Governor of Nevis
- In office 1637–1638
- Preceded by: Thomas Spurrow
- Succeeded by: James Jennings

Governor of Barbados
- In office June 1640 – 1641
- Preceded by: Henry Hawley
- Succeeded by: Philip Bell

Personal details
- Born: c. 1595
- Occupation: Soldier

= Henry Huncks =

English soldier

Sir Henry Huncks (born c. 1595) was an English soldier who was briefly governor of Barbados from 1640 to 1641.
During the English Civil War, he was a lieutenant colonel in the army, fighting on the Cavalier side in support of the king.

==Early years==
Henry Huncks was the son of Sir Thomas Huncks and Catherine Conway, sister of Edward Conway, 1st Viscount Conway, the Secretary of State for Kings James I and Charles I.
He was governor of Nevis from 1637 to 1638, replacing Thomas Spurrow. He was succeeded in this post by James Jennings.

==Barbados==

Sergeant-Major Henry Huncks was appointed Governor of Barbados in March 1639, and his appointment was confirmed by the King.
When he arrived in Barbados in July 1639 he found that his predecessor Henry Hawley was refused to give up power.
Hawley had disputed that James Hay, 2nd Earl of Carlisle, was owner of the island, and had set up a parliament which proclaimed Hawley as governor. Huncks was threatened with death if he demanded the government, and was forced to leave, sailing to Antigua.
Huncks served as governor of Antigua for six months.
One of his opponents called Huncks "a drunken, vindictive tyrant." He was accused of raping a female colonist.

In June 1640, commissioners from King Charles arrived in Barbados "in the business between the Earl of Carlisle and Captain Hawley." Hawley resigned the government, acknowledged his offense, and submitted to the commissioners, who had him taken to England in custody. Henry Huncks was brought back from Antigua and assumed office.
He was immediately engaged in controversy. Captain James Futter asked Judge Read "in open Court, If all whore-masters were taken off the Bench, what would the Governor [Henry Huncks] do for a Council?"
Huncks sided with the planters against Peter and John Hay, who were charged with collecting rents on behalf of Lord Carlisle. At one point he threatened to make Peter Hay "shorter by the heade." Later he and his council threw Peter Hay in prison.
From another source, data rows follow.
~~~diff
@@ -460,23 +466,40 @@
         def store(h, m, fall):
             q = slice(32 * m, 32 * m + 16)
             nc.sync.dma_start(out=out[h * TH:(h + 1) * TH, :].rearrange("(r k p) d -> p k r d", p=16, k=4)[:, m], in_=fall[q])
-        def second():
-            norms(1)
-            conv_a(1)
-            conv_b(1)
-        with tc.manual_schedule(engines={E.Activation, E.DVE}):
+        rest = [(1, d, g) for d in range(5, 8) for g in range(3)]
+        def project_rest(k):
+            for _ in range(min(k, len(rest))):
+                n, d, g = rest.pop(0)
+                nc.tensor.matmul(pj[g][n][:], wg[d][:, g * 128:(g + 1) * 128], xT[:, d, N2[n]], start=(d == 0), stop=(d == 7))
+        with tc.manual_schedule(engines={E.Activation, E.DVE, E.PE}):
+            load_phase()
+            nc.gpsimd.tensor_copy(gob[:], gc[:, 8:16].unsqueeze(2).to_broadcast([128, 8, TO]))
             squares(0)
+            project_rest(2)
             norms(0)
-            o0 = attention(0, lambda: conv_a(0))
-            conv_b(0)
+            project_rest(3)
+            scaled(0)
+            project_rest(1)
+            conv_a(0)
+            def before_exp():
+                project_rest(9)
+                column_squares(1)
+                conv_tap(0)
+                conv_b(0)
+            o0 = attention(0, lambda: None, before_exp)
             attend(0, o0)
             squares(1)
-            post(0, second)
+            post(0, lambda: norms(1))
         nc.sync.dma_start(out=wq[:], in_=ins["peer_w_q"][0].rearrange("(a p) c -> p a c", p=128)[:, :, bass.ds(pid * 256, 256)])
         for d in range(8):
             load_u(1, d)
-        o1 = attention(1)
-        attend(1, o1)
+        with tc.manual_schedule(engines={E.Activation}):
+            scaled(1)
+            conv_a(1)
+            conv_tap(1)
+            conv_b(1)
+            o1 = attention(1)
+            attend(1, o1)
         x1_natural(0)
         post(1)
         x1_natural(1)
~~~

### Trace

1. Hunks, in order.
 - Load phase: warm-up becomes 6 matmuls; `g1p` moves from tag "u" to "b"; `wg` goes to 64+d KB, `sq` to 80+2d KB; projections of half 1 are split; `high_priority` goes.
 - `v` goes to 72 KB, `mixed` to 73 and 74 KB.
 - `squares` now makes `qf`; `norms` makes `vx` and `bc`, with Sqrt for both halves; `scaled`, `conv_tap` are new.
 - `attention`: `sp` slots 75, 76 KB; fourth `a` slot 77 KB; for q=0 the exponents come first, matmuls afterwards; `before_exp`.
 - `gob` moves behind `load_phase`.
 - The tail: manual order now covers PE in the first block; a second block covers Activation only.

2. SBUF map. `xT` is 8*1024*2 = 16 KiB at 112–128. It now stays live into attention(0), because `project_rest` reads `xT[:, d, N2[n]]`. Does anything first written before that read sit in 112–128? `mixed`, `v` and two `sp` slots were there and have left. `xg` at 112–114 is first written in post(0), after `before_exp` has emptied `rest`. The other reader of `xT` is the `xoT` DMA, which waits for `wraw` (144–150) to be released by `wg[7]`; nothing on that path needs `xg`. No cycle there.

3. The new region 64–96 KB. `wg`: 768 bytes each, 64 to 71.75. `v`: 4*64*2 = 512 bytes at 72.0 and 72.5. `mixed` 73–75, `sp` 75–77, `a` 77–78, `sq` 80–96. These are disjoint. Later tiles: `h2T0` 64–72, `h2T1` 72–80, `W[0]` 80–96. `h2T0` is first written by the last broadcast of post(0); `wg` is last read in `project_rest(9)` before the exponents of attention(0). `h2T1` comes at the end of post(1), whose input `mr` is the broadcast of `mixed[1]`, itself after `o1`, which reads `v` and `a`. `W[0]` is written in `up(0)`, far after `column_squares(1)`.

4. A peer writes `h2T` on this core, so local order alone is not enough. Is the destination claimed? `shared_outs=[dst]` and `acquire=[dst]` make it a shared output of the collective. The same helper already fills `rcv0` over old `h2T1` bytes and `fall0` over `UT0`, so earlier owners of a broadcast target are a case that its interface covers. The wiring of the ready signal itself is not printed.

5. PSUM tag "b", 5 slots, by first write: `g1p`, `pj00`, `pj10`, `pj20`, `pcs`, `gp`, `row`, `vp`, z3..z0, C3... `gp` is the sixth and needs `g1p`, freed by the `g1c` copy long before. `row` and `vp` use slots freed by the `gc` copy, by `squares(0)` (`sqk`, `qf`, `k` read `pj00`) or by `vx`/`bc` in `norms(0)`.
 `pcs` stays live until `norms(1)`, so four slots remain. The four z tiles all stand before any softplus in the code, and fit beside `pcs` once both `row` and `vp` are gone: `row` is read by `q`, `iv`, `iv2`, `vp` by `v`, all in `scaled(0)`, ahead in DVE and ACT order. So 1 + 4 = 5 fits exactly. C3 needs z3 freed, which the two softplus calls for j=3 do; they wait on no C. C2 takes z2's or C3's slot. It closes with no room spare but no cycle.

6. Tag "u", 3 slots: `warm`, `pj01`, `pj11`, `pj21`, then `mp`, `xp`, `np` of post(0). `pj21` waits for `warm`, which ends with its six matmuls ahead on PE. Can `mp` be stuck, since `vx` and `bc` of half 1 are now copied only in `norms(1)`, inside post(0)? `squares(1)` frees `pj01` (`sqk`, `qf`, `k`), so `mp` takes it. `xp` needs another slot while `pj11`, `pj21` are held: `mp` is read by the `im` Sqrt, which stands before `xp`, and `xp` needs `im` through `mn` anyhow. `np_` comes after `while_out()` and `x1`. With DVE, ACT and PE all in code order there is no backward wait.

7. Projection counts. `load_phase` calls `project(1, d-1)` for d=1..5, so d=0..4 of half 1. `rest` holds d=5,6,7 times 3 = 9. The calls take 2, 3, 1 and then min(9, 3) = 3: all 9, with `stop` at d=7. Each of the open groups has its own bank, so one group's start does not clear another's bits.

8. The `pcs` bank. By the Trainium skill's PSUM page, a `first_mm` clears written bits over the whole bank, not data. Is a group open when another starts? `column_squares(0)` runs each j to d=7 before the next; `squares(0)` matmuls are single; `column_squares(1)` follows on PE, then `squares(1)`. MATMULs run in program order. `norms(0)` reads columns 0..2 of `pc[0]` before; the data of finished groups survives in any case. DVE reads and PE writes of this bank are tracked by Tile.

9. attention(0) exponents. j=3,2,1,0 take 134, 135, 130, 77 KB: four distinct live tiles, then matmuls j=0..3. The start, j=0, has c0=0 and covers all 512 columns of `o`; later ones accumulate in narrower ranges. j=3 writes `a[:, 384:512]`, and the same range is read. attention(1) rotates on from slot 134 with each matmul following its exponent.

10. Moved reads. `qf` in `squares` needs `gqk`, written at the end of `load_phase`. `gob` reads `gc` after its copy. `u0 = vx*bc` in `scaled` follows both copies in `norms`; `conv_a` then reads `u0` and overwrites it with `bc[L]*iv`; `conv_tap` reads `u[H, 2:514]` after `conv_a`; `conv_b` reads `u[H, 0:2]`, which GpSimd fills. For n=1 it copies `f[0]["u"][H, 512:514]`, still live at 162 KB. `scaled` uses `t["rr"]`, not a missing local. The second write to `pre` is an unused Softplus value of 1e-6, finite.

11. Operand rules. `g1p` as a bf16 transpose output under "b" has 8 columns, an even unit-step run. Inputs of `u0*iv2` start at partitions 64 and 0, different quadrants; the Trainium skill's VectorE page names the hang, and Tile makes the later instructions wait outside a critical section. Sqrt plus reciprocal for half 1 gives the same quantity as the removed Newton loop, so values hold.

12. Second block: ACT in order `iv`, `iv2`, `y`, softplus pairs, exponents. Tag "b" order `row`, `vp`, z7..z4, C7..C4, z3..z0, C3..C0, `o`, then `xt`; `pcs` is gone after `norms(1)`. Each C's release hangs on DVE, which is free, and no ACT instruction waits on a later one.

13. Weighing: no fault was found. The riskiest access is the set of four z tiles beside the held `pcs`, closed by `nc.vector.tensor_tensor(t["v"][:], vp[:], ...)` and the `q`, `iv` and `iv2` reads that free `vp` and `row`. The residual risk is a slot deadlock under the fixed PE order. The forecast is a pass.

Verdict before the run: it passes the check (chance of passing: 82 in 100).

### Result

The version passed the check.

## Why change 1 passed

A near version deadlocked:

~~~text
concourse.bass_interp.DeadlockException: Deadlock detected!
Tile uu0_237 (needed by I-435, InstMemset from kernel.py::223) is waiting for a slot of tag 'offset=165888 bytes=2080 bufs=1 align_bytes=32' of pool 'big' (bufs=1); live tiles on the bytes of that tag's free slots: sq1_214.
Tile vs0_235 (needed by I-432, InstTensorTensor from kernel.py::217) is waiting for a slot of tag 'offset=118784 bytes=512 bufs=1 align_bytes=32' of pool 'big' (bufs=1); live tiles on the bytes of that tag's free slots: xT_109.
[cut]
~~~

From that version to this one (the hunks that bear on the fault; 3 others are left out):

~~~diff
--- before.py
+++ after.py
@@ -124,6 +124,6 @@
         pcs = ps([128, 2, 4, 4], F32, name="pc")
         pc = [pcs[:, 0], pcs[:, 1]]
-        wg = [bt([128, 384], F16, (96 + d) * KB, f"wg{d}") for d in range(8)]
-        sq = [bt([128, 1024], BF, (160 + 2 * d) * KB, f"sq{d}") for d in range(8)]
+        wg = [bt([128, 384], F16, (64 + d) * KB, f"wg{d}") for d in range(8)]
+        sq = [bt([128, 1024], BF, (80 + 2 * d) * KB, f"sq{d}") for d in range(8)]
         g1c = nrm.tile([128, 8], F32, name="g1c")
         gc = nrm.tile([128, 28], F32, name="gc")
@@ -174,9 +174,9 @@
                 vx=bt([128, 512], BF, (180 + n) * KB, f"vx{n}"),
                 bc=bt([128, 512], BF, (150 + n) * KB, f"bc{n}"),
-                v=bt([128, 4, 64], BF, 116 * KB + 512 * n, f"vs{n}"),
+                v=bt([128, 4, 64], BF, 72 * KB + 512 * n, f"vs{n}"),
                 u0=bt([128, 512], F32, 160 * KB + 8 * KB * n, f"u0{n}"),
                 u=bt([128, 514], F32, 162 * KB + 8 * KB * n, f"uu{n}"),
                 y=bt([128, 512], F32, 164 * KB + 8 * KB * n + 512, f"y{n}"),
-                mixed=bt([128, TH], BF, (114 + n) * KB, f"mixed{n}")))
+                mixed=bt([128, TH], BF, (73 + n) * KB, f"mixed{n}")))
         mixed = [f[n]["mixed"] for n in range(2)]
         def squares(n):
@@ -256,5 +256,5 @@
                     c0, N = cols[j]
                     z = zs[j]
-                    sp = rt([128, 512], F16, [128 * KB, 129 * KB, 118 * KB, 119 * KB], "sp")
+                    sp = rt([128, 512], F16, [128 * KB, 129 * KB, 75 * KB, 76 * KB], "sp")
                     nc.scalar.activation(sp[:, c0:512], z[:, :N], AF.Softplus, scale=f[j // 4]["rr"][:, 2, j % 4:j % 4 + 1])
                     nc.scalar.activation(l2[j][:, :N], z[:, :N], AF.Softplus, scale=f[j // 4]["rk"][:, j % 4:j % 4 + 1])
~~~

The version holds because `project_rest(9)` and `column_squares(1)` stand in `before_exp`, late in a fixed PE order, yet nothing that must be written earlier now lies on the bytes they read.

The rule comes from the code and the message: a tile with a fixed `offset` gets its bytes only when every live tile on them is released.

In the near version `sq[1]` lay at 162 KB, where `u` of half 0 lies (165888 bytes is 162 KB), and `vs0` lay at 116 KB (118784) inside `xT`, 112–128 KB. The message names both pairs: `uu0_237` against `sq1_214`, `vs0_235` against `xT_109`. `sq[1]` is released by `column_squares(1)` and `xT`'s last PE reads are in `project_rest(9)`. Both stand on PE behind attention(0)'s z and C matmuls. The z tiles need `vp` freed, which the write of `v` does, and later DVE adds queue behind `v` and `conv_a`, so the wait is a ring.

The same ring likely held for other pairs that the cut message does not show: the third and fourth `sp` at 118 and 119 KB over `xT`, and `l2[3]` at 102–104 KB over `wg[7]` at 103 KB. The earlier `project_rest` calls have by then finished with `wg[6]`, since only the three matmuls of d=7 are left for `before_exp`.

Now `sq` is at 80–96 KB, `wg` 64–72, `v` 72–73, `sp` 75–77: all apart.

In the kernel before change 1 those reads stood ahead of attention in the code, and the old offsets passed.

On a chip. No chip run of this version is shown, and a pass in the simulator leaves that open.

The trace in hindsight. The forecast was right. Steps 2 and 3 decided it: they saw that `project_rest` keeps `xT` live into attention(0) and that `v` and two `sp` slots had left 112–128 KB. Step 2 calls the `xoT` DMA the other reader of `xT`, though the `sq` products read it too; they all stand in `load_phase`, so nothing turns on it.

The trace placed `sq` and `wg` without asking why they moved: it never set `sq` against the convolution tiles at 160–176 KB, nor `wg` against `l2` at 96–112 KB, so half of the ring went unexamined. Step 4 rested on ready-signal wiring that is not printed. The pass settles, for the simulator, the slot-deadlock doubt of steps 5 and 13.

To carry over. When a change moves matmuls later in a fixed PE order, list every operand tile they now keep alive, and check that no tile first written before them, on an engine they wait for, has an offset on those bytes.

However, it may have been due to the Hays' petitions that Huncks was recalled.
On 18 June 1641 he handed over to Captain Philip Bell, a former Governor of Bermuda and then of Old Providence.

==Later career==

Henry Huncks returned to England, where he fought on the Royalist side in the English Civil War.
He was appointed lieutenant-colonel of foot in the Earl of Northampton's Regiment on 16 November 1641. He was knighted by King Charles I on 1 January 1642, at Oxford.
On 22 March 1642 he was appointed Lieutenant-Governor of Banbury Castle.
In May 1643, complaints were made of Huncks on suspicion of corresponding with the rebels, and he was sent to render an account to the king.
His mother died in 1646, and Henry Huncks became involved in a legal dispute with Henry Viscount Conway over assignment of £500 that she had left in her will.